= Antoinette Martignoni =

American artist (1918–2018)

Antoinette Martignoni (born Antoinette Bremner Walker; December 8, 1918 – August 20, 2018) was an American artist who developed the "Inner Portrait" process that uses art as a self-help means to see hidden personal potential.

== Early life ==
Born as Antoinette B. Walker in Brooklyn, New York in December 1918, she was the great-granddaughter of James McCune Smith, the first African-American medical doctor with a university degree in the United States.

Martignoni was the first graduate to receive the degree in Applied Arts from the University of Pennsylvania in 1941. In addition, she received a Diploma in Illustration from the Pennsylvania Museum and School of Industrial Art, now known as the University of the Arts (Philadelphia).

== Career ==

=== Illustration ===
She was a creative director and partner at Koelling/Martignoni & Co., Westport, Connecticut, and later founder of Martignoni & Co., a graphics and illustration firm in Fairfield, Connecticut. Martignoni created illustrations for large United States corporations (such as Avis Rent A Car System, Pepsi, H. J. Heinz Company, Nabisco, and Duracell). As an illustrator for some of the top engineering firms from the 1960s through the 1980s, Martignoni produced illustrations of futuristic engineering projects, such as the Boston Tunnel that became known as the Big Dig and America's first people mover that was built at the West Virginia University. In 1973, Martignoni illustrated an instructional woodworking book by the author Carolyn Meyer, Saw, Hammer, and Paint: Woodworking and Finishing for Beginners.

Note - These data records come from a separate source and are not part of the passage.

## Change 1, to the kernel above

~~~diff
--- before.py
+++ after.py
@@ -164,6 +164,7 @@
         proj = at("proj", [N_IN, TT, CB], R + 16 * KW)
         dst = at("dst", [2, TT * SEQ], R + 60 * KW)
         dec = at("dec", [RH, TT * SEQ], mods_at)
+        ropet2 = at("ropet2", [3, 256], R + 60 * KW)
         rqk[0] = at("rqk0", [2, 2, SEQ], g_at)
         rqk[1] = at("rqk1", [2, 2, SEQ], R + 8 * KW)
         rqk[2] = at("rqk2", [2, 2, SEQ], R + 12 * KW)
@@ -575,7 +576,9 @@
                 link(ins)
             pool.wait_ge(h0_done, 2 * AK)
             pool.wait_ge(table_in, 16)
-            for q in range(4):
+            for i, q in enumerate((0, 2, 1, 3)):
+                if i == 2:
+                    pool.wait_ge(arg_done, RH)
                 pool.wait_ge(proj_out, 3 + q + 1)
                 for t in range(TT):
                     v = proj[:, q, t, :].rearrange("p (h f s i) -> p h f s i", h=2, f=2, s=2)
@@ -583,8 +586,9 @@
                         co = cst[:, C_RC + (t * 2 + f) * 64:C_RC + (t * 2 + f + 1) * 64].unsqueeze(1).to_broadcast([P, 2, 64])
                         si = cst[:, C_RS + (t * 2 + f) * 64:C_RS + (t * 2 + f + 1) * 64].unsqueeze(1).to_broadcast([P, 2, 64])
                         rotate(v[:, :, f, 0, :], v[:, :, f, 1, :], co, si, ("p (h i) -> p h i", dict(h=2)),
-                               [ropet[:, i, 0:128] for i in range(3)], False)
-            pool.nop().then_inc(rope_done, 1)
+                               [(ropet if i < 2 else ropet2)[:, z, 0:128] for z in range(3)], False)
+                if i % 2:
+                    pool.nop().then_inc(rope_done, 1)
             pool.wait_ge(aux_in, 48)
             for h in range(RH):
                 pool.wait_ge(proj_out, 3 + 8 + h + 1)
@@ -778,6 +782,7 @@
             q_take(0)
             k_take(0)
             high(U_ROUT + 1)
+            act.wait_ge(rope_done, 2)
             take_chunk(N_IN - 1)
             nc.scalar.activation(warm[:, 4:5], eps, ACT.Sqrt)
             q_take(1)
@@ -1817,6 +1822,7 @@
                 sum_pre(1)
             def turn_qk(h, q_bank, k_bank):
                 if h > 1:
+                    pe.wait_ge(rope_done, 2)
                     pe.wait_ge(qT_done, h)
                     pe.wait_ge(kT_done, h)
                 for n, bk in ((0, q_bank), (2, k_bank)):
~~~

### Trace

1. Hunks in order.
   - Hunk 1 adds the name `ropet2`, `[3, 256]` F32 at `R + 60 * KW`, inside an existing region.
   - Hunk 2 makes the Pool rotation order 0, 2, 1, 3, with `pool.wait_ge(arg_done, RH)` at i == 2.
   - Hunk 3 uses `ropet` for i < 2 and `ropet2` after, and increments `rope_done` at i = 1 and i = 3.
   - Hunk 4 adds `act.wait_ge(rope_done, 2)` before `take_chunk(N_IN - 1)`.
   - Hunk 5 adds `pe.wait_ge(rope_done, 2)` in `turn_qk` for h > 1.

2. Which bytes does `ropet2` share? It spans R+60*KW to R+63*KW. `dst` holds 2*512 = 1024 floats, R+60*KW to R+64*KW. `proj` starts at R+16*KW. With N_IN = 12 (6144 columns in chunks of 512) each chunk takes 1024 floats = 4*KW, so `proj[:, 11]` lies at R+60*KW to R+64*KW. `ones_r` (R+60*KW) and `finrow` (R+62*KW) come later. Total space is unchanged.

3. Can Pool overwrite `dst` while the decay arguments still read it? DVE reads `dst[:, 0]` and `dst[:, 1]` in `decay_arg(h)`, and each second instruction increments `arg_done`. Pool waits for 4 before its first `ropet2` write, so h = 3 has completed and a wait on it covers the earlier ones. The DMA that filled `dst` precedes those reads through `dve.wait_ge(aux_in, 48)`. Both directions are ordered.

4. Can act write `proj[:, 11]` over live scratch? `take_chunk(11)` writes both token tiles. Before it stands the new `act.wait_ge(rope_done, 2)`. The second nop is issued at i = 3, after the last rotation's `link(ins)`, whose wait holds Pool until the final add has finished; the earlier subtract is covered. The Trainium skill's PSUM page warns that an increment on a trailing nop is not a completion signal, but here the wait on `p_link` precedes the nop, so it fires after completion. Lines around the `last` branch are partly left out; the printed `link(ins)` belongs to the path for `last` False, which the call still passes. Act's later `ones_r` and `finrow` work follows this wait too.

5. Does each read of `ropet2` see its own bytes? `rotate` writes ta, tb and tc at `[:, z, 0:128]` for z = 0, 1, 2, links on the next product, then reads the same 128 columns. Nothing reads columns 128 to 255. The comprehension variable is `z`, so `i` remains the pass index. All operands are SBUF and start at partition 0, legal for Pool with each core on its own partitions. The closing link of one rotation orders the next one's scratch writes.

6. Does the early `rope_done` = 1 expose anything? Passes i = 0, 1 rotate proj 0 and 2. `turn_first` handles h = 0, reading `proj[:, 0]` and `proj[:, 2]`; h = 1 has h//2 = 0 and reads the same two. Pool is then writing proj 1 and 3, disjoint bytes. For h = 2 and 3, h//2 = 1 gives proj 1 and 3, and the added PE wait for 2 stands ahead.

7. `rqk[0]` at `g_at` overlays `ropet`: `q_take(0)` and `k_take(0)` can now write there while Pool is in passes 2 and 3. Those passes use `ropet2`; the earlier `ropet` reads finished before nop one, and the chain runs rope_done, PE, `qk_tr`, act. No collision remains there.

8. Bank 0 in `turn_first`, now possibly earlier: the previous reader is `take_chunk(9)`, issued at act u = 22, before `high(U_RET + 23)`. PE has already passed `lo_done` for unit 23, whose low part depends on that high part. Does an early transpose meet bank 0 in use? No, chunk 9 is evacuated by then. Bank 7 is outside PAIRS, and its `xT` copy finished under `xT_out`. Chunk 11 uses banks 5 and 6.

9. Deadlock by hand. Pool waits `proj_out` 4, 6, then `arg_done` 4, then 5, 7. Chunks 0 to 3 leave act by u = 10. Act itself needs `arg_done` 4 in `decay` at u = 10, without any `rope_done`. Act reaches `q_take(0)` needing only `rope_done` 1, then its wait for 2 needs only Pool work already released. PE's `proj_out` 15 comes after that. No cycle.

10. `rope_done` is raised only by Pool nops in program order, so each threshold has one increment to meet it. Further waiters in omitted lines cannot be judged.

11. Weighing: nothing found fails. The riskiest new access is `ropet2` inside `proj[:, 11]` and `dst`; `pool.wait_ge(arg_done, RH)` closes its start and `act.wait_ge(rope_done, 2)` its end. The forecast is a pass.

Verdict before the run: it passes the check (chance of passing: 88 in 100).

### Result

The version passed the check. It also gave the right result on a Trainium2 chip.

=== Involved in Pathwork ===
Involved in the Pathwork process developed by John Pierrakos. Beginning in the 1960s, Martignoni was present at many of the lectures channelled by Eva Broch Pierrakos. Martignoni explored EST, which became Landmark Education in the 1980s, and was in charge of assistants in Connecticut. As an artist, Martignoni sought ways to unite human potential with art. She explored Zen drawing classes with therapist and poet Gunilla Norris and practised a form of Painting from the Source, as created by Aviva Gold, with a group of women artists.

Influenced by writers Frederick Franck (The Zen of Seeing), Caroline Myss (Anatomy of Spirit), and Julia Cameron (The Artist’s Way), Martignoni began to use the power of art to connect people with their potential. In 1993, she drew her first Inner Portrait at age 74.

=== Portrait artist ===
Martignoni has drawn more than 700 Inner Portraits since 1993. The portraits are in an illustrative style in which people and shapes are easily recognizable, with a subtext of hidden symbols and images. As a self-help technique that incorporates art with personal development, Martignoni developed a process of “reading” the portrait to uncover a story about the subject of the portrait. Making the emotional, spiritual, or psychological connection with people is the keystone of the Inner Portrait process.

Martignoni was interviewed on TV by Heather Kovar for News 12 Connecticut in May 2006 and an Inner Portrait drawing was used as the cover art for Natural Awakenings magazine in September 2006.

==Personal life==
She was a member of the Albertson Memorial Church in Greenwich, Connecticut. Martignoni died in August 2018 at the age of 99.